Dan Keppen, executive director of the Klamath Water Users Asssociation that represented farmers at the Oakland hearing, said in a statement they were pleased with the ruling.

Kristen Boyles, an attorney for the Pacific Coast Federation of Fishermen's Associations that filed the suit, said a decision about whether to appeal the judge's ruling would not be made until she sees the written ruling.

"The sad part is, we have salmon being stranded right now. We have fish being rescued," she said.  In March, Interior Secretary Gale Norton and Agriculture Secretary Ann Veneman told the Bureau of Reclamation to begin full irrigation deliveries to the 1,400 farms on the Klamath Reclamation Project, straddling the state line east of the Cascade Range.

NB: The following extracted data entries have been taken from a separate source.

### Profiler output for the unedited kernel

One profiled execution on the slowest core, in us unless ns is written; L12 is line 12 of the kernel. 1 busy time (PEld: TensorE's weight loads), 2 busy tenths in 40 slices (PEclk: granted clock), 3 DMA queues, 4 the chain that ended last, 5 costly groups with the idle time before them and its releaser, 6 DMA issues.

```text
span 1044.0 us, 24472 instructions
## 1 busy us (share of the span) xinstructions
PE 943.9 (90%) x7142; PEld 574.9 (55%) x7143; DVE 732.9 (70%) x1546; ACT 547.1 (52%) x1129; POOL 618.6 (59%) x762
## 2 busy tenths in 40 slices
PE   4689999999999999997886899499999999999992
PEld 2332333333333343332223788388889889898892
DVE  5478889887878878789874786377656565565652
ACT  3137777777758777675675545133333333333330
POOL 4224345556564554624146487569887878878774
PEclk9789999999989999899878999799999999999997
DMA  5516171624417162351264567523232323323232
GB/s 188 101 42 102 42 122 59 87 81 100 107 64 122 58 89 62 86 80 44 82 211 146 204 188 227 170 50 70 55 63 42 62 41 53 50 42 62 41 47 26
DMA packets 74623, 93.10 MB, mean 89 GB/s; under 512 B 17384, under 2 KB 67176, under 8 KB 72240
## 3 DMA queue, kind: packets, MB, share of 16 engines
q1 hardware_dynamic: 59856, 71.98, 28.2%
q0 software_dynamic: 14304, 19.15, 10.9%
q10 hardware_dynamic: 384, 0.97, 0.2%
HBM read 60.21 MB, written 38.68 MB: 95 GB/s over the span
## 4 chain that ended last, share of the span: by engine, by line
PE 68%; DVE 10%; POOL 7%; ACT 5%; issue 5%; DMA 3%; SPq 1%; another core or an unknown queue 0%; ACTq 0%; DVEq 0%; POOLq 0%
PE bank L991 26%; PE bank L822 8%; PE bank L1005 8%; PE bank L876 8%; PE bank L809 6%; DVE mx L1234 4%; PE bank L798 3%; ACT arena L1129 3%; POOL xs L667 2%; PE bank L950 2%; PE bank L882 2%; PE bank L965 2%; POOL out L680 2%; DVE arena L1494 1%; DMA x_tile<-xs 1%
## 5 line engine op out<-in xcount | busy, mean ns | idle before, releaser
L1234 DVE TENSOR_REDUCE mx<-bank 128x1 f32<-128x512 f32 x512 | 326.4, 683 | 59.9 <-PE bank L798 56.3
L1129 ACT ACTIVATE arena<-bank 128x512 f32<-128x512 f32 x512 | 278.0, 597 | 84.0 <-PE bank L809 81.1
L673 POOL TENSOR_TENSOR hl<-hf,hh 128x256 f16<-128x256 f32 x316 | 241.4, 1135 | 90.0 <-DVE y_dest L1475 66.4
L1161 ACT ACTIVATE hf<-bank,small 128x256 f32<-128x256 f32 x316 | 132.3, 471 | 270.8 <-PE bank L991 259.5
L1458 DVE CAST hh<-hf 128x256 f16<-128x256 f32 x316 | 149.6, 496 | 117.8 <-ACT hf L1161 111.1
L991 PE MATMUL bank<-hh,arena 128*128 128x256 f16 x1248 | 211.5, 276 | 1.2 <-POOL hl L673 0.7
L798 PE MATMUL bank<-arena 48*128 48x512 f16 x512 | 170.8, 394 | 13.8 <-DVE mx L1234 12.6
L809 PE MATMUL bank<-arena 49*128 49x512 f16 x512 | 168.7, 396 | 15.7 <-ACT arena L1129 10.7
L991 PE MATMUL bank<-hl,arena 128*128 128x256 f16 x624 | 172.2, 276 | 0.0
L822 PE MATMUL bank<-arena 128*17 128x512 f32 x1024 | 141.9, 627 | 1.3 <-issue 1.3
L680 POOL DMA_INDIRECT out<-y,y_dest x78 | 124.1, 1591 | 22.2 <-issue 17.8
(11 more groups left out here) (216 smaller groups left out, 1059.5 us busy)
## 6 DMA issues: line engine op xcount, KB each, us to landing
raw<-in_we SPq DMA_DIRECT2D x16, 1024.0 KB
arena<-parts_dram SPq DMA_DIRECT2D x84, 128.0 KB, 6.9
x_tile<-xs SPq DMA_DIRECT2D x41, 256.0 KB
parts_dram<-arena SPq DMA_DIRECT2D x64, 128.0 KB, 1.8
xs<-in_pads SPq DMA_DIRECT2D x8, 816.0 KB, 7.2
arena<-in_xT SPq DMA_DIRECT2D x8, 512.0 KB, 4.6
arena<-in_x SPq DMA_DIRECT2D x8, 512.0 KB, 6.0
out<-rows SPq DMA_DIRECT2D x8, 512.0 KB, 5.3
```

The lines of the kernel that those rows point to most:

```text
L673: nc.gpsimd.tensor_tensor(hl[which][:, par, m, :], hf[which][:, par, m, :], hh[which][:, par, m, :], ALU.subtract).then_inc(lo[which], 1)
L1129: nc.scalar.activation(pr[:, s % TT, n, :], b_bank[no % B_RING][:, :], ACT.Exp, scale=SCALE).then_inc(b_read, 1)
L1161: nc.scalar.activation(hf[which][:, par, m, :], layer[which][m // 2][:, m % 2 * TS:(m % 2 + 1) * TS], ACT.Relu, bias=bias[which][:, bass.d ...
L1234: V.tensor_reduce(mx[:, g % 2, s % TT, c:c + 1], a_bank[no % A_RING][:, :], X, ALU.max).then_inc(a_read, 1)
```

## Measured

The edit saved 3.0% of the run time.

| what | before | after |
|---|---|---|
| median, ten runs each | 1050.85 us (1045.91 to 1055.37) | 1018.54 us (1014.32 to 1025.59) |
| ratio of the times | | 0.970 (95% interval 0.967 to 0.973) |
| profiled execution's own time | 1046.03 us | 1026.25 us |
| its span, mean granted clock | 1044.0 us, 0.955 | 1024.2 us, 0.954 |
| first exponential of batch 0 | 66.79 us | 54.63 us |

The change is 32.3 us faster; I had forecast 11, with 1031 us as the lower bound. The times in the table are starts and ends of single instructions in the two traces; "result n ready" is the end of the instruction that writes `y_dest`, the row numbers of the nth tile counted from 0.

They were responding to pleas from farmers who experienced a shortage of irrigation water last year due to record drought. Last year, the bureau sharply cut back irrigation to maintain water levels set under the Endangered Species Act for endangered suckers in Upper Klamath Lake and threatened coho salmon in the Klamath River.

The suit claimed springtime flows for the Klamath River this year have been as little as 60 percent of the water required for salmon to survive, and  sought an increase to at least the same amount that was provided last year.